What needs to be done
Search the entries for the word "takes" and return every line where it is found.

Data to use
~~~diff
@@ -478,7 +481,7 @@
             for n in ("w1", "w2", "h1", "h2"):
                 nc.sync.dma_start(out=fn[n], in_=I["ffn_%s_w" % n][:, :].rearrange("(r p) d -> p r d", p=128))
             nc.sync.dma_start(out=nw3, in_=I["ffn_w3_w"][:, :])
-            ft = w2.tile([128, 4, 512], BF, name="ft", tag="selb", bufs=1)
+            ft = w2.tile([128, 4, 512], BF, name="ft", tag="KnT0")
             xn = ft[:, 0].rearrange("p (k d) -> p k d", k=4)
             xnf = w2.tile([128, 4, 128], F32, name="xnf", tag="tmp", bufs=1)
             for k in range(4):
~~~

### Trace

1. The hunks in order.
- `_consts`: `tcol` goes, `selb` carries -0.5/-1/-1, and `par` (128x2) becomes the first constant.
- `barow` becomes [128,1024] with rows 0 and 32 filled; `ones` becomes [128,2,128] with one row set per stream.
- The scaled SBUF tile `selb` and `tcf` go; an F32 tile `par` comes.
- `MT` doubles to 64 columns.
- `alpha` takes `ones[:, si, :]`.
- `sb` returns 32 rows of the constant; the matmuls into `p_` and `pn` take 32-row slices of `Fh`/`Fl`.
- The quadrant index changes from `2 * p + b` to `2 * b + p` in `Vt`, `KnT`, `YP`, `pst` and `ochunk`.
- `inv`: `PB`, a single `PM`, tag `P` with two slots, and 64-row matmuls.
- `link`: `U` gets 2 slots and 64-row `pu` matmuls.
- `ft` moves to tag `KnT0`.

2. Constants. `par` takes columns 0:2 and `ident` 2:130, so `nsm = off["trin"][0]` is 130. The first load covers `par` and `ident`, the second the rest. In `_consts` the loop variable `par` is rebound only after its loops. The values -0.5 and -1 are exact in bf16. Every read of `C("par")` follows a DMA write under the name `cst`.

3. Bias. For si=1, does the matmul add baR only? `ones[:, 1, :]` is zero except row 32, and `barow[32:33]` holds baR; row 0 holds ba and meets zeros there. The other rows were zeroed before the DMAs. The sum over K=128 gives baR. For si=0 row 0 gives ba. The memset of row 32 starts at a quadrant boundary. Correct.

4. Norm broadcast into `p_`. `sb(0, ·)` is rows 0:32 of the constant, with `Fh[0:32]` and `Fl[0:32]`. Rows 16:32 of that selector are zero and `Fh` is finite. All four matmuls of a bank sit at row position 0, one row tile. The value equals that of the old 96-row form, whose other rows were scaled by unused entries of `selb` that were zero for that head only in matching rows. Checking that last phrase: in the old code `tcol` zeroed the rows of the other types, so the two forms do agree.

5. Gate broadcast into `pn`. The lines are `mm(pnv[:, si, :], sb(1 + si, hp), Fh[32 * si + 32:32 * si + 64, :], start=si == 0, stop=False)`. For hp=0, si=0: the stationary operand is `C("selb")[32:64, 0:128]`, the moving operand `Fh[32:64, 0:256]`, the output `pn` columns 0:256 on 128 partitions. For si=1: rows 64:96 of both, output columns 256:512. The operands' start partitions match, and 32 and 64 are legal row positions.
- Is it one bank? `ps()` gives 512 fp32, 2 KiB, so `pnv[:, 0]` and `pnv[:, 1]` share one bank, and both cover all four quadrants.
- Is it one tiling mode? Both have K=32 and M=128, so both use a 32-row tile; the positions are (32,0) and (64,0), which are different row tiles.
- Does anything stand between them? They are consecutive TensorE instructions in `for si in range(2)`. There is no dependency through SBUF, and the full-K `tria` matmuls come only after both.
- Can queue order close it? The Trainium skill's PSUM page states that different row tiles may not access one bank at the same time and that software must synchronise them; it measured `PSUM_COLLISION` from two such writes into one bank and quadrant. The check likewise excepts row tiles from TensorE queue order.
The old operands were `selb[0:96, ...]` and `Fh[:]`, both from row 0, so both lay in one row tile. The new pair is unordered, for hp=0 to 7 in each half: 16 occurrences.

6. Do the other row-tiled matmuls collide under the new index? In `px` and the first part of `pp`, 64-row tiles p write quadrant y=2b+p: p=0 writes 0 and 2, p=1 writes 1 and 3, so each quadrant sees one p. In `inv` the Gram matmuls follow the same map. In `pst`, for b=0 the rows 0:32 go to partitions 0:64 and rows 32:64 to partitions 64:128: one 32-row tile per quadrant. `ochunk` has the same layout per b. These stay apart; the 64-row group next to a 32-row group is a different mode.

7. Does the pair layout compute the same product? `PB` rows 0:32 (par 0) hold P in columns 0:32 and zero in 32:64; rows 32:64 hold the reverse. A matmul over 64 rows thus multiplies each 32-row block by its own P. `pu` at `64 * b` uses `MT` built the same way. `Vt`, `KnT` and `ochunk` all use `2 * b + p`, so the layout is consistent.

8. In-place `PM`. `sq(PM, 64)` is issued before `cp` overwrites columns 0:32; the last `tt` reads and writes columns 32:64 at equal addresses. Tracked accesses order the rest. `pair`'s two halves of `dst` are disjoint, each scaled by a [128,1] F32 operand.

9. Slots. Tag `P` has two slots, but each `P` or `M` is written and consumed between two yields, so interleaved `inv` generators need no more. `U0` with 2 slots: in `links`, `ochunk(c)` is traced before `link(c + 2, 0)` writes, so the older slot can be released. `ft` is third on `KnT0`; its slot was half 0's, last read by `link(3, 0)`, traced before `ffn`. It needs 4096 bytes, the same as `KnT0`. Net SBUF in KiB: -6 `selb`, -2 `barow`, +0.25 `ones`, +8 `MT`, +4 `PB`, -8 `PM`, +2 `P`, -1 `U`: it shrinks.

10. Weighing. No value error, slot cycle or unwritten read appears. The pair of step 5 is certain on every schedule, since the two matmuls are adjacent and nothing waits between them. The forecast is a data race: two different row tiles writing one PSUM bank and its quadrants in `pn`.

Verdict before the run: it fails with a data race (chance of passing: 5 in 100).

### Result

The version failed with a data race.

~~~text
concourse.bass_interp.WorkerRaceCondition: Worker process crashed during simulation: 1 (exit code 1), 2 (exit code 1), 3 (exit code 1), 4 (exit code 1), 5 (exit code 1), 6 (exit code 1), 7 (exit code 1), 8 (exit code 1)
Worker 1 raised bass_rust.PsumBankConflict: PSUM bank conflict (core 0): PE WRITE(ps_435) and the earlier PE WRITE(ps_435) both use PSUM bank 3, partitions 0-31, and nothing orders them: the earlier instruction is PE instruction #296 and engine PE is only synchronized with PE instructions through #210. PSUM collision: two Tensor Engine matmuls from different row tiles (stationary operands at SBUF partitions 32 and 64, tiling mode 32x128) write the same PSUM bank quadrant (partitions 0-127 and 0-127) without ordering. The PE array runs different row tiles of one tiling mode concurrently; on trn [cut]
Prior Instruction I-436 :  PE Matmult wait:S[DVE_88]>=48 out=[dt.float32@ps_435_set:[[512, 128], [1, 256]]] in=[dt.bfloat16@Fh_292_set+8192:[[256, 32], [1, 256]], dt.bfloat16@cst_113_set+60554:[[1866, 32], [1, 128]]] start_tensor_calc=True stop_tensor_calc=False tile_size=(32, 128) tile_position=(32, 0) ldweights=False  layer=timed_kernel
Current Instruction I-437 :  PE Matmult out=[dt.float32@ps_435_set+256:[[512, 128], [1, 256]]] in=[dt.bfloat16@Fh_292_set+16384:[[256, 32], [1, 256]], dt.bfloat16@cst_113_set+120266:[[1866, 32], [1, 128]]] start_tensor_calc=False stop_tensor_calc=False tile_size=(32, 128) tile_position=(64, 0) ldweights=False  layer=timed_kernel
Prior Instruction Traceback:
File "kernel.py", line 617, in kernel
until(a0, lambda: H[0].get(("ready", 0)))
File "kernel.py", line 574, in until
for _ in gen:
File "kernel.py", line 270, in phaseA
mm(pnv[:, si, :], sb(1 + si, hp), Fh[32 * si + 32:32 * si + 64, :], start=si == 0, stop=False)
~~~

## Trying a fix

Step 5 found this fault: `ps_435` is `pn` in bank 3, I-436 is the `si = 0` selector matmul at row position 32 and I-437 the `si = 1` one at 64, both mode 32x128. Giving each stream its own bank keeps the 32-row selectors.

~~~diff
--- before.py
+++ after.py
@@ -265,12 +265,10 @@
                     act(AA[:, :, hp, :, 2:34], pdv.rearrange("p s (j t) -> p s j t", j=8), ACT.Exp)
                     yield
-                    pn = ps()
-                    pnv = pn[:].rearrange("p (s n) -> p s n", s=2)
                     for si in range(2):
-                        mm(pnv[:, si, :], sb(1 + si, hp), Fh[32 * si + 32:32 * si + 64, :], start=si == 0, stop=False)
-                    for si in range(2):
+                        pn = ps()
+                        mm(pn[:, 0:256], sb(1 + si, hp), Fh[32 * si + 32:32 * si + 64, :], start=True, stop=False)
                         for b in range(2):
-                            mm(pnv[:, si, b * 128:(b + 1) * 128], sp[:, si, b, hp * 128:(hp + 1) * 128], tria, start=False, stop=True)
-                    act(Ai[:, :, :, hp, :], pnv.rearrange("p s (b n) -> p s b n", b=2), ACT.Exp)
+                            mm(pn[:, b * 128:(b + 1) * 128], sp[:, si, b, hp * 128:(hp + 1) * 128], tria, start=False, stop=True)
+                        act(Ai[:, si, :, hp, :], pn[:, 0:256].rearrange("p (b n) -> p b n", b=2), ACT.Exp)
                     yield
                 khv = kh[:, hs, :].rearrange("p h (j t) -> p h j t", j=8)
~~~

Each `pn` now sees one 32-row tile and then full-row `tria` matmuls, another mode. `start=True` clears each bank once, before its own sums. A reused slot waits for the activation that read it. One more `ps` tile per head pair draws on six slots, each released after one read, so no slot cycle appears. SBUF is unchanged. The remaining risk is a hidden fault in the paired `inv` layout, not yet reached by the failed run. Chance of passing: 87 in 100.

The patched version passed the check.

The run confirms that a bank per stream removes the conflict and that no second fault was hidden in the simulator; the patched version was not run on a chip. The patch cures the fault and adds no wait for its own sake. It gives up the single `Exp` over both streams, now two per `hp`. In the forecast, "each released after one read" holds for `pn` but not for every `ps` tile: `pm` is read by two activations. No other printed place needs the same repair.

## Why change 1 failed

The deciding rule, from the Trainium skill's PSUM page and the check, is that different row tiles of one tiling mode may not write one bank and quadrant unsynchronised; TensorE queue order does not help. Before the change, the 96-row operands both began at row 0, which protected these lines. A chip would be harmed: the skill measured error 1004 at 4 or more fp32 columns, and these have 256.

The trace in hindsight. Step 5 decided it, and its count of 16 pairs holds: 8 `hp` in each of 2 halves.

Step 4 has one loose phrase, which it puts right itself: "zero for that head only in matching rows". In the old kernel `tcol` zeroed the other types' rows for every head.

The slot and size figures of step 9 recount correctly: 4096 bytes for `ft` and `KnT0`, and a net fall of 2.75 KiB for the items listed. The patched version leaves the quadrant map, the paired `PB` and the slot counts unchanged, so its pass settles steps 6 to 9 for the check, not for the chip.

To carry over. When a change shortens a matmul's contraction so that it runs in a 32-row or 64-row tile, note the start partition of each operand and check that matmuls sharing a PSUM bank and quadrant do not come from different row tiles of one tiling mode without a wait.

Response to this exercise
- `alpha` takes `ones[:, si, :]`.
2. Constants. `par` takes columns 0:2 and `ident` 2:130, so `nsm = off["trin"][0]` is 130. The first load covers `par` and `ident`, the second the rest. In `_consts` the loop variable `par` is rebound only after its loops. The values -0.5 and -1 are exact in bf16. Every read of `C("par")` follows a DMA write under the name `cst`.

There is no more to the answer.